Dark Mornings


Last updated 2/27/2024 at 10:40am

When I was a little girl, I watched my older brother trudge up our driveway in the black of night. My mom was making breakfast; my brother carried a flashlight. Peering up over the kitchen sink, through the orange and green drapes, I watched his glowing light bob through the trees, up the steep hill to the bus stop.

I was excited that someday I, too, would get to go to real school. I, too, would get to carry a flashlight and wander off into the darkness! That must be what life felt like for a Big Kid.

Back then in Oregon, kindergarten was a half-day affair. When I finally started, my mom walked me up to the bus stop around noon. As first grade wore into second, I walked up the driveway for the early bus, just like my brother — but for some reason it was never all that dark.

I didn’t think about it much. I had other things to contemplate: Trying to climb as high in the poplar tree as my brother; wading in the stream, in my red rubber boots; a new friend down the road who liked to roller-skate and make intricate rooms in her beautiful, hand-hewn dollhouse.

There were Brownie badges to earn, piano lessons to practice for, Bible verses to memorize, cookies to bake, dogs to feed, horse stalls to clean out. It was many years before I started to wonder about that memory of my brother in the driveway. Was it even real?

As an adult, I asked my mom. Why did he carry a flashlight? Why didn’t I?

That memory was real, my mom said. It had only happened for one year. As now, most Americans back then moved their clocks back and forth twice a year, from Daylight Savings Time (DST) to Standard Time (ST).

The USA tried permanent DST for one year, 1974. The argument for this experiment: it would save fuel during the oil crisis. Year-round, “permanent” DST had helped save fuel during World War II.

Around the time my brother made his journey up the hill, several children in Eastern cities were struck by cars while walking to school in the dark. This made for sad, dramatic news; politicians struck out against permanent DST.

“The factual picture was a bit more complicated,” according to the Washingtonian.
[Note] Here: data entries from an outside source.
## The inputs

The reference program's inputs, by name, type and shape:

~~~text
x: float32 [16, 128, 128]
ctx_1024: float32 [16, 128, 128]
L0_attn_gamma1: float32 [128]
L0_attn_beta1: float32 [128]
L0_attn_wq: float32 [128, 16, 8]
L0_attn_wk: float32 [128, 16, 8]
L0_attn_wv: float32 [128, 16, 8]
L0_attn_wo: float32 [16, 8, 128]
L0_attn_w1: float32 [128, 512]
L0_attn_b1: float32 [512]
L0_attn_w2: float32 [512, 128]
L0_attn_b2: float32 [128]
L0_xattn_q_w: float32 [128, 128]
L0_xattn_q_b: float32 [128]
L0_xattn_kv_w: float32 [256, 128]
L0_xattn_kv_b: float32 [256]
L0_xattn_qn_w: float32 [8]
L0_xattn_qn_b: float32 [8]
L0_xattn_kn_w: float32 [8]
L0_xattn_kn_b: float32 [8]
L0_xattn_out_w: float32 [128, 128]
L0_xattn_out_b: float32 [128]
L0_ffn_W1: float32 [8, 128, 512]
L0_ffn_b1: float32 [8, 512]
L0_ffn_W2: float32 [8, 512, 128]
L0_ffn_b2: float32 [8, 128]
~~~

The National Safety Council reported that pre-sunrise fatalities had only risen to 20 from 18 the year before — small consolation to the families whose children were killed or injured.

The Federal Energy Administration noted that the 1 percent energy saving achieved by year-round DST equated to 20,000-30,000 tons of coal not being burned each day. Afternoon car accidents decreased as well. But permanent DST was on its way out, along with President Nixon.

These days the idea of permanent Standard time — not DST — has gained popularity. Morning walks would be blessed with more sunshine, and we’d end the back-and-forth clock-setting dance.

Abruptly changing schedules is difficult for many people, including those with insomnia or mood disorders, not to mention anyone trying to keep a baby, child, pet, or livestock on a consistent schedule. Health experts, especially sleep researchers, aren’t keen on it.

Interestingly, switching to full-time DST would reduce some people’s freedom to practice their religion. State Senator and medical doctor Elizabeth Steiner of Portland noted that switching to year-round, permanent Standard Time — not DST — would promote public health and religious freedom, according to the Oregon Capital Insider. Some adherents of Judaism and other religions are required to recite morning prayers after sunrise.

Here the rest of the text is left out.